> _The task_:
Your answer consists of the lines in the data that contain "project". Copy each of them.

> _Records from a data source_:
************

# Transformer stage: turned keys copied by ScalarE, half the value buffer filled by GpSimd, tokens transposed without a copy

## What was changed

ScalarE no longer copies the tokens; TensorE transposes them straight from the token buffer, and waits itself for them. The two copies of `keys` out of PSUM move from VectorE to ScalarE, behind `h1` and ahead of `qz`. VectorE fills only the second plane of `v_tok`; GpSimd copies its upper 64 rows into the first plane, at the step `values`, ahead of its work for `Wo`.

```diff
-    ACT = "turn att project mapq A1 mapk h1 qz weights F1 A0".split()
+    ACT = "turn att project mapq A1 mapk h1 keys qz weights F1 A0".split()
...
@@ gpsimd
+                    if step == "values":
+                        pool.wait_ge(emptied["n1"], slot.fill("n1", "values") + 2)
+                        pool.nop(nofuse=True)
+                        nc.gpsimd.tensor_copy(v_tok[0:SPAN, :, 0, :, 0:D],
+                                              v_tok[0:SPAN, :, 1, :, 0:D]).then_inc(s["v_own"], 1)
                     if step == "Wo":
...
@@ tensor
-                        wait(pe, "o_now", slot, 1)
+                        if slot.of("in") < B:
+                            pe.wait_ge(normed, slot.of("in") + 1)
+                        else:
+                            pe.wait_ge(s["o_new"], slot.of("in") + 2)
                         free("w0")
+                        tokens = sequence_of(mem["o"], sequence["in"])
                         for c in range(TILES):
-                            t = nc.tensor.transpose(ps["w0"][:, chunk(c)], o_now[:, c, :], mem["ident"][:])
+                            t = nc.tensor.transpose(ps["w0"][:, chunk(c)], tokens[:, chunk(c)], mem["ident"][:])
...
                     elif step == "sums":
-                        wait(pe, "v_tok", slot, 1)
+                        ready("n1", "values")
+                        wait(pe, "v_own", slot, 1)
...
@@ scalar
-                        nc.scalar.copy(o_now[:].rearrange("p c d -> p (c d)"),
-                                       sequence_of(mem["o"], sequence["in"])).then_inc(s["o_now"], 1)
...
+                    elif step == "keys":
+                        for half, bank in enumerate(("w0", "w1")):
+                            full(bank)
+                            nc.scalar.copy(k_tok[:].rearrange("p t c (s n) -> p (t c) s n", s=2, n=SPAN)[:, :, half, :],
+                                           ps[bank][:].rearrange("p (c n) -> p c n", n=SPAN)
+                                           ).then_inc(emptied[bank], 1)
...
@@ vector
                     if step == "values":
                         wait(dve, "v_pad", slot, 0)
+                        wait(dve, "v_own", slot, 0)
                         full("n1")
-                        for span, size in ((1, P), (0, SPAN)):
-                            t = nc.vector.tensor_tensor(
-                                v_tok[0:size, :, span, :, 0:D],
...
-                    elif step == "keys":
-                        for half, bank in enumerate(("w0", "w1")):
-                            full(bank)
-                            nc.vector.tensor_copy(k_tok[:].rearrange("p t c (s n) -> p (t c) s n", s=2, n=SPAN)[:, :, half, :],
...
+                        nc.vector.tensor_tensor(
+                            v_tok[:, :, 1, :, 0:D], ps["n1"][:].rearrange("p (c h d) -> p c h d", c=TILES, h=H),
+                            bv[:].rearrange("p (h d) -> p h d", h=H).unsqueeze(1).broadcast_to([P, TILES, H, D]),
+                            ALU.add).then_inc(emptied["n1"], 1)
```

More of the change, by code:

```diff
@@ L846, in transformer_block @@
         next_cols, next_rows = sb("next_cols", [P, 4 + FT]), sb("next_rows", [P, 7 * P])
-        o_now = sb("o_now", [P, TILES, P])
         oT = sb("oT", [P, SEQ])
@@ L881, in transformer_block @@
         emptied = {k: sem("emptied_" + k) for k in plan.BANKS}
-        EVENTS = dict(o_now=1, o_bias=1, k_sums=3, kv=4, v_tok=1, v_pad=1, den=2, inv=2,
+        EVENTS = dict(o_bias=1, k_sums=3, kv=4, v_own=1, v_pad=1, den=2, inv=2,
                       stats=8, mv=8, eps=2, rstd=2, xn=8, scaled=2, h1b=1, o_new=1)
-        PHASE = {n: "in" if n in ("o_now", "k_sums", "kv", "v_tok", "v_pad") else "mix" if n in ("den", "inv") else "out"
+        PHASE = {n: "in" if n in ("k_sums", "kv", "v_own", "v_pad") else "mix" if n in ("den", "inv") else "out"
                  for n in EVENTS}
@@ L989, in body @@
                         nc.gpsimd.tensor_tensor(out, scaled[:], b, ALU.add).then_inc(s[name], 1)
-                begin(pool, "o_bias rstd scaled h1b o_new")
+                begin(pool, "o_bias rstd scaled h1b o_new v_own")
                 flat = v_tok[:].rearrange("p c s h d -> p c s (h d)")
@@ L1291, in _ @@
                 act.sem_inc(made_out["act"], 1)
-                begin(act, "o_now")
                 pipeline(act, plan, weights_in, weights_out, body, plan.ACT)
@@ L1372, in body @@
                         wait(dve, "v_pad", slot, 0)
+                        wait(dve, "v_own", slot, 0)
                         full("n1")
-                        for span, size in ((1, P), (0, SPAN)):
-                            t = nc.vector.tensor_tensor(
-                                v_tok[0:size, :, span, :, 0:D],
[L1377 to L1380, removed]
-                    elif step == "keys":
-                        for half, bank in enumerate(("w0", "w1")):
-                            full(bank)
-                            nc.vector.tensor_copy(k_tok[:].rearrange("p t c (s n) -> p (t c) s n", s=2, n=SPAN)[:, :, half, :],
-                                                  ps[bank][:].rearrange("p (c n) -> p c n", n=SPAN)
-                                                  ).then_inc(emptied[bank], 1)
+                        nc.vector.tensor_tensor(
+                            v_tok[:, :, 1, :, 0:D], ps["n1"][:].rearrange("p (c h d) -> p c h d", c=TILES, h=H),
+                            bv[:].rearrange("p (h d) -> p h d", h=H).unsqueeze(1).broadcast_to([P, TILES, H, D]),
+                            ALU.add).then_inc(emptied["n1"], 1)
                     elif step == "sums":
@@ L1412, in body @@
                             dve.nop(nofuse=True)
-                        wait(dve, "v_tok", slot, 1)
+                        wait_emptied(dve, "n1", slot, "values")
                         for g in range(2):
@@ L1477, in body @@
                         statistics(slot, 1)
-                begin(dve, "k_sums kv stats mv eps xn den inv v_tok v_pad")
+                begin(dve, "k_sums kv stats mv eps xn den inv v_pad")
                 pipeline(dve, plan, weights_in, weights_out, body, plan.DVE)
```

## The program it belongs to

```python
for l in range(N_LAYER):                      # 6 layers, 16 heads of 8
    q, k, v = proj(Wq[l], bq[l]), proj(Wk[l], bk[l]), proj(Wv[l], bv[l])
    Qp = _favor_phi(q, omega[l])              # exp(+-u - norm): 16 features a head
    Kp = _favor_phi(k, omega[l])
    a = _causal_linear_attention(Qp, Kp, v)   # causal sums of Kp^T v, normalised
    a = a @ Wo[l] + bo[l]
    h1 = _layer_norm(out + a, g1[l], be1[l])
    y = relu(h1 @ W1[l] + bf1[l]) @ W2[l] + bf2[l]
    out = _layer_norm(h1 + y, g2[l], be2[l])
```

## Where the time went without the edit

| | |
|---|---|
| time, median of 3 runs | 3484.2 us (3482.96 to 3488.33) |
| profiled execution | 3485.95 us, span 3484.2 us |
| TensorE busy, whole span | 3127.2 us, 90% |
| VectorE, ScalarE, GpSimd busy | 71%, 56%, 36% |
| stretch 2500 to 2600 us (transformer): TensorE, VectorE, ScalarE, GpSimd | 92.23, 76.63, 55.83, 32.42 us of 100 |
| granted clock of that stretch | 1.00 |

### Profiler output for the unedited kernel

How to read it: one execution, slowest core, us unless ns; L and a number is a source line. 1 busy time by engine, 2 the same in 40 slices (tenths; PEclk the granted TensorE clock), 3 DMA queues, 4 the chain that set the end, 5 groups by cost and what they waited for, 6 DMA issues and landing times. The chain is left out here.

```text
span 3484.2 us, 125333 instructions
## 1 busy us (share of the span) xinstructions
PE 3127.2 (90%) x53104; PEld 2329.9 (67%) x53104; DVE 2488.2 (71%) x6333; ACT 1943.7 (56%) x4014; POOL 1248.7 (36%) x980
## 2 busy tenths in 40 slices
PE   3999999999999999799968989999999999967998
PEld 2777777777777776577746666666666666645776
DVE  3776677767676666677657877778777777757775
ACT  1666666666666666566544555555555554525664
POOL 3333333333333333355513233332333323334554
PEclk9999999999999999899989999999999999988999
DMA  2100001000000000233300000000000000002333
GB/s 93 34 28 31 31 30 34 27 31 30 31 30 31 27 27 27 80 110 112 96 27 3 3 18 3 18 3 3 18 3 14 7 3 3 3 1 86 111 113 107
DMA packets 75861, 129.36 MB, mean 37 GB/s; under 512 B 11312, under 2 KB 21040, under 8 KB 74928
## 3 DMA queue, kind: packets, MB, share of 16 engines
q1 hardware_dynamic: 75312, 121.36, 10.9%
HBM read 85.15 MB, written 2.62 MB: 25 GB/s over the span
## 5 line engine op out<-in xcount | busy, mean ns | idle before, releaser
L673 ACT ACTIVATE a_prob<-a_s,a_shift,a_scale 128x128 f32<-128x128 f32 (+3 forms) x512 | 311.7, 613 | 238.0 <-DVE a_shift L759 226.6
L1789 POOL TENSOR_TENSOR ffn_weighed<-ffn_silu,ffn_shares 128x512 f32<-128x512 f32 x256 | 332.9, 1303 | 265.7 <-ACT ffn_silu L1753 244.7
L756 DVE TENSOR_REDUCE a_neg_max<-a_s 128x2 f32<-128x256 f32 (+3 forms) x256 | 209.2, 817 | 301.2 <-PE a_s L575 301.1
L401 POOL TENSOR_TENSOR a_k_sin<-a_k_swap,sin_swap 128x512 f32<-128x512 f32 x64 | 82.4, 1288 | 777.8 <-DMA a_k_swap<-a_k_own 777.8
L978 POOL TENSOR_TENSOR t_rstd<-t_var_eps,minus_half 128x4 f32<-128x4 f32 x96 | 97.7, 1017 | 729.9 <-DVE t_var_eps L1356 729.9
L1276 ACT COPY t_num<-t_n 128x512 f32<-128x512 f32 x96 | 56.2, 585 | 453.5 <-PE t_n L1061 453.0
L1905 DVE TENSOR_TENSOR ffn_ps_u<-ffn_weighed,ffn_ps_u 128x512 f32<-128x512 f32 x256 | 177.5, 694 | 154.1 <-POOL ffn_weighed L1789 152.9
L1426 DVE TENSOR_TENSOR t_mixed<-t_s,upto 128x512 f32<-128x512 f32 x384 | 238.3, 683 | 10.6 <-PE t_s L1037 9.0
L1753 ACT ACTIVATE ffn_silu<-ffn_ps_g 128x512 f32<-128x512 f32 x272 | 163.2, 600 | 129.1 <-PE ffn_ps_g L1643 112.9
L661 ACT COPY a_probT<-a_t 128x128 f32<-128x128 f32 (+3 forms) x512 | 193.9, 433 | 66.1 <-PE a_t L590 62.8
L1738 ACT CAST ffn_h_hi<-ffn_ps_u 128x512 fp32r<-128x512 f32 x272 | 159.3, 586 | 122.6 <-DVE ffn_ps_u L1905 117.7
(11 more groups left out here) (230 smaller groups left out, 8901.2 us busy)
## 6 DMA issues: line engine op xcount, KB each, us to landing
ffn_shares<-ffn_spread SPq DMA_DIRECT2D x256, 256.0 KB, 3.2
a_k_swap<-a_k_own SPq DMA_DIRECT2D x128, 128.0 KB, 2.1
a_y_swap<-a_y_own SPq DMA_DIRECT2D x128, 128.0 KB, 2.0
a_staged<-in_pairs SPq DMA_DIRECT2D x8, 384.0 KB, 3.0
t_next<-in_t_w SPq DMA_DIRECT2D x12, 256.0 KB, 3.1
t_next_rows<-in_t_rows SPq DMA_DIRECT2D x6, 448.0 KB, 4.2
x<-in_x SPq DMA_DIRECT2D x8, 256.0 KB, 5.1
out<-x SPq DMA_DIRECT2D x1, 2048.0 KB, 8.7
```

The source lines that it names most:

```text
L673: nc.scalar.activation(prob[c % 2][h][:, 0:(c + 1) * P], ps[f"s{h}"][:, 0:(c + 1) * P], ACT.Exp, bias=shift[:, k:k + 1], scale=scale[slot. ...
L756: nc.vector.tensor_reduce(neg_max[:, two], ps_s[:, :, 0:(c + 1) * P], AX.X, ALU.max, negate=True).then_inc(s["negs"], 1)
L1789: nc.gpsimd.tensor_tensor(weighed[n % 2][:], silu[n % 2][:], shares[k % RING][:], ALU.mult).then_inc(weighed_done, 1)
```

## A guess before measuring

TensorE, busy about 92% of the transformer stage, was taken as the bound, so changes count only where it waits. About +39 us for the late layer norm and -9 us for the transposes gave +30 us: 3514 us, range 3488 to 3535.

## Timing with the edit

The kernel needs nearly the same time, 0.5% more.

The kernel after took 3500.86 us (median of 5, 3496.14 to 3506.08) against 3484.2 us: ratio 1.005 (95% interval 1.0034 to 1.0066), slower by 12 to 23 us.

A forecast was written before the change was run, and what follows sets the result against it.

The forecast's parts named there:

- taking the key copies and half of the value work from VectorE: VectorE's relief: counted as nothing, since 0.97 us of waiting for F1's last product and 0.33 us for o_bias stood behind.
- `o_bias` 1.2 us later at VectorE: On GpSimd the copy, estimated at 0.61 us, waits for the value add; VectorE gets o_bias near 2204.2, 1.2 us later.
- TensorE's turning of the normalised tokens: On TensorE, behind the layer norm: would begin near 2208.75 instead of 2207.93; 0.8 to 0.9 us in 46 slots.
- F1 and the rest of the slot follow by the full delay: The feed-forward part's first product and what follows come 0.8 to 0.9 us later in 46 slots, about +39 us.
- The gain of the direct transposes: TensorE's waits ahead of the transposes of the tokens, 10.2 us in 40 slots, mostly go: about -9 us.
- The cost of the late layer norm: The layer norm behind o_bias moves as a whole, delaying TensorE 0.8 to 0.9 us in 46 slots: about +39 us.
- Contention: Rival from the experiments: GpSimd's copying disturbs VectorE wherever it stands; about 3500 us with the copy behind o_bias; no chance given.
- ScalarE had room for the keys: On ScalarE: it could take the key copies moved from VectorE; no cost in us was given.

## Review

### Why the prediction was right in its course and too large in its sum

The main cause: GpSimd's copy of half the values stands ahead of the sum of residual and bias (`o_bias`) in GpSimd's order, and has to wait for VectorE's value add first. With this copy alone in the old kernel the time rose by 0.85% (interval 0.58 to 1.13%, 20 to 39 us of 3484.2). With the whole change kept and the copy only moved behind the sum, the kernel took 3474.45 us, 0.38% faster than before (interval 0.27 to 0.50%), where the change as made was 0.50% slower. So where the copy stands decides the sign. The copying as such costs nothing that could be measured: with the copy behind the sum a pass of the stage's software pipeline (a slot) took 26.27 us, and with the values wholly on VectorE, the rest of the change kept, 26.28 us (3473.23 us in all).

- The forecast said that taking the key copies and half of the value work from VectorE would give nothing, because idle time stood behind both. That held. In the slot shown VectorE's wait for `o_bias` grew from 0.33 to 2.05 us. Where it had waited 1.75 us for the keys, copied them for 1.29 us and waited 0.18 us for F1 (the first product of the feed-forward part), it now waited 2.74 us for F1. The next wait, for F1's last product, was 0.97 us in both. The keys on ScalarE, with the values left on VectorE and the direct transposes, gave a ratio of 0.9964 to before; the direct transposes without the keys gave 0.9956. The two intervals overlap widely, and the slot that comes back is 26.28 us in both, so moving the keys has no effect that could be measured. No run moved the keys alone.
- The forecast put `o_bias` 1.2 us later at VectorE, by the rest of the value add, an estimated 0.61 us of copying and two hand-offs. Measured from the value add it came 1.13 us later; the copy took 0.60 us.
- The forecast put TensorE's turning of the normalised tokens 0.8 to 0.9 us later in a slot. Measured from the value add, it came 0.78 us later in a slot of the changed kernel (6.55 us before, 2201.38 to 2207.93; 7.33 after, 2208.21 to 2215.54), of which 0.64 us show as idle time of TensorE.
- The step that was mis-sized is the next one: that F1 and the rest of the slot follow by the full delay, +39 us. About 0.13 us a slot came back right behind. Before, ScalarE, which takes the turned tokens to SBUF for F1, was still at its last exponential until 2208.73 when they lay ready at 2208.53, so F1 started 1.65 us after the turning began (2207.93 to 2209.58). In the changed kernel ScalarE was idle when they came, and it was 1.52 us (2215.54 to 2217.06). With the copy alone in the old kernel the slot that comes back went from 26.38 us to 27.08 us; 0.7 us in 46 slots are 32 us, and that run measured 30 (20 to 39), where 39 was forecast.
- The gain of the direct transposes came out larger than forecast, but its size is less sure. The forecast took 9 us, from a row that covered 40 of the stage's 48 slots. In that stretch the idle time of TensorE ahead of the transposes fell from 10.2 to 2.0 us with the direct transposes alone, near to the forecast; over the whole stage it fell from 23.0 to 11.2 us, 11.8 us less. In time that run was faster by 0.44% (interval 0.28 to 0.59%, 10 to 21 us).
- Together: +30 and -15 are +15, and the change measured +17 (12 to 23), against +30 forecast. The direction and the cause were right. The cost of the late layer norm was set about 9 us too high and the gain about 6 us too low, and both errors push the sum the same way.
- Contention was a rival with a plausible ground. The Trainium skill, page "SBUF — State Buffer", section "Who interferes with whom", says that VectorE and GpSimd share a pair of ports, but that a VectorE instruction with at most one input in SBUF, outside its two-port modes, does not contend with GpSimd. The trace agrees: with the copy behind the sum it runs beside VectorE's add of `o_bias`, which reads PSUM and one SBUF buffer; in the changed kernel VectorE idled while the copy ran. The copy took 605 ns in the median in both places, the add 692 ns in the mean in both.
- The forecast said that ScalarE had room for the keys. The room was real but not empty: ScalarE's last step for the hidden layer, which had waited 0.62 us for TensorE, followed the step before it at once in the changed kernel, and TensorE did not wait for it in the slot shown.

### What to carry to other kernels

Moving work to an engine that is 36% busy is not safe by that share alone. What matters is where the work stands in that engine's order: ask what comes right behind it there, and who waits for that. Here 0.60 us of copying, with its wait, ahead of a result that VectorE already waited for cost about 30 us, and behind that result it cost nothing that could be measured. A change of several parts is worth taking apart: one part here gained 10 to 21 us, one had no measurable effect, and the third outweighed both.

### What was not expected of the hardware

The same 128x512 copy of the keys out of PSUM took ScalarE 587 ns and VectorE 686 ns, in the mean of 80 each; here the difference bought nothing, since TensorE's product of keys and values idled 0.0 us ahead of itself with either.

************

> _Expected answer_:
-    ACT = "turn att project mapq A1 mapk h1 qz weights F1 A0".split()
+    ACT = "turn att project mapq A1 mapk h1 keys qz weights F1 A0".split()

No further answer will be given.